Pants are a hard piece of clothing to document because none have been found. This means we have to look to other sources to find out what they are suppose to look like.
The pictorial evidence from rune stones and tapestries shows two styles of pants. This is probably due to regional variations in style. The tighter fitting straight leg style pants are very much like the Thorsbjerg trousers, a pair of pants from the migration period before the Vikings.
The second style of pants is commonly known as the Rus baggy pants style. This look can be obtained two ways. You can make pants that are really baggy, but are fitted below the knee. The other, easier way to achieve this kind of look is to wear baggy pants and then wrap the lower part of your leg with wickelbander (more on that later). This is the method that I have used for years, and I would recommend for people who are new to Viking clothing.
WARNING … the following pattern is not based on any period examples. Because only 6 inches of your pants ends up showing anyway, I have put simplicity over authenticity when it comes to pants.
This is a pattern for drawstring pants that I found from an Australian reenactment group called The Grey Company.
For this pattern you will need a piece of fabric that is twice as long as your outer leg seam. It will also need to be at least twice your waist measurement wide. The wider the fabric, the more baggy you can make them.
1. Get your material and fold it lengthways slightly longer than the desired pants length, then fold it selvage to selvage and lay it out on a flat surface.

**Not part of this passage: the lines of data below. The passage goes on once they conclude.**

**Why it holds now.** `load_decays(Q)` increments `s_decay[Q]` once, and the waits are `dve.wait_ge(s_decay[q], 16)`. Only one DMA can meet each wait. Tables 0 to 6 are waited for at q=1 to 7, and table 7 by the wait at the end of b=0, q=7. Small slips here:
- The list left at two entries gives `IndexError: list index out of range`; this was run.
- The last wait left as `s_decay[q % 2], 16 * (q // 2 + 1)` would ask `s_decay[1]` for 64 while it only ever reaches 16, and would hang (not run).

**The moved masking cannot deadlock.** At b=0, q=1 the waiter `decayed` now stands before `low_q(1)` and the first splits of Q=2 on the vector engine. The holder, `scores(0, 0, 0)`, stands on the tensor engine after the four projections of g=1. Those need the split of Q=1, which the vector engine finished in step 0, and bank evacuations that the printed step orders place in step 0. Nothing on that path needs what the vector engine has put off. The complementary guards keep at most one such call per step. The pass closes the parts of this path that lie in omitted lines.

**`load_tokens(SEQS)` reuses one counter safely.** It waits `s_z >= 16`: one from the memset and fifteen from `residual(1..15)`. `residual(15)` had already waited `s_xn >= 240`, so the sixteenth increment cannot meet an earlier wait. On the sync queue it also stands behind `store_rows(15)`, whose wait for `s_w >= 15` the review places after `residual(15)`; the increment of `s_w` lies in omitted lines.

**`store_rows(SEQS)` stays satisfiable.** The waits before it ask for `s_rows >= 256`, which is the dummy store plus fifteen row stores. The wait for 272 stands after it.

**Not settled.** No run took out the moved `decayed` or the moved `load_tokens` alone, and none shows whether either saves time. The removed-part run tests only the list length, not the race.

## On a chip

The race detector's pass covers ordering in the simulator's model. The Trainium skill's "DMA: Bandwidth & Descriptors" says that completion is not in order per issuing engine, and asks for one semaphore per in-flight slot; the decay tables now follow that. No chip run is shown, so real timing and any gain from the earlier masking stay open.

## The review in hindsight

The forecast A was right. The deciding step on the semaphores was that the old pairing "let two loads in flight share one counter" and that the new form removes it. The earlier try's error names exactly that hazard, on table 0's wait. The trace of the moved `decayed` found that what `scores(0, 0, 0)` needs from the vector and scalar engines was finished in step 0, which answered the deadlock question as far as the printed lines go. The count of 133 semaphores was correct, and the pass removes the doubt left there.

2. Get a tape measure and measure from the front waistband of the trousers you are wearing to the back waistband putting the tape measure between your legs. Don't hold the measure too tight! Try sitting down with the tape measure between your legs to check the groin curve. This measurement will stop you from making your pants too tight in the crotch (you need room for movement). From the centre fold in the fabric, measure inwards about 7cm and then measure down half your groin measurement adding a curve back towards the centerline.
3. If you only want slightly baggy pants, measure around your waist and add a little extra for seams and movement (about 3 - 4 inches if you are doing ½ inch seams; this allows 2 inches of ease). Divide your adjusted waist measurement by 4 and measure this distance from the groin line at the waist and mark.
If you want a tapered leg draw an angled line from the end of the groin curve to the bottom of the pants, and a line from the waist mark to the hem line leaving enough between the two so your leg will fit. (This measurement should be slightly bigger than half your leg size.) If you want baggy pants, add the extra onto your waist measurement and proceed as above.
4. Once your pattern is drawn, cut it out. Take 2 pieces and, with right sides together, pin the groin curve seams and sew up. Do the same with the other two pieces. With right sides together, pin the inner leg seams together and sew. Finally pin the outer seams together and sew. Hem the bottom cuff of each leg.
5. The only thing left is the waistband. With your pants inside out, start by ironing over a half inch at the top of your pants. Then, iron over another inch or so. Sew this down. It should create a nice big hem that you can pass your drawstring through. Pick a side to be the front, and pick out a few stitches in the hem. Using a safety pin, run your drawstring around your waistband. Shoe laces make great drawstrings.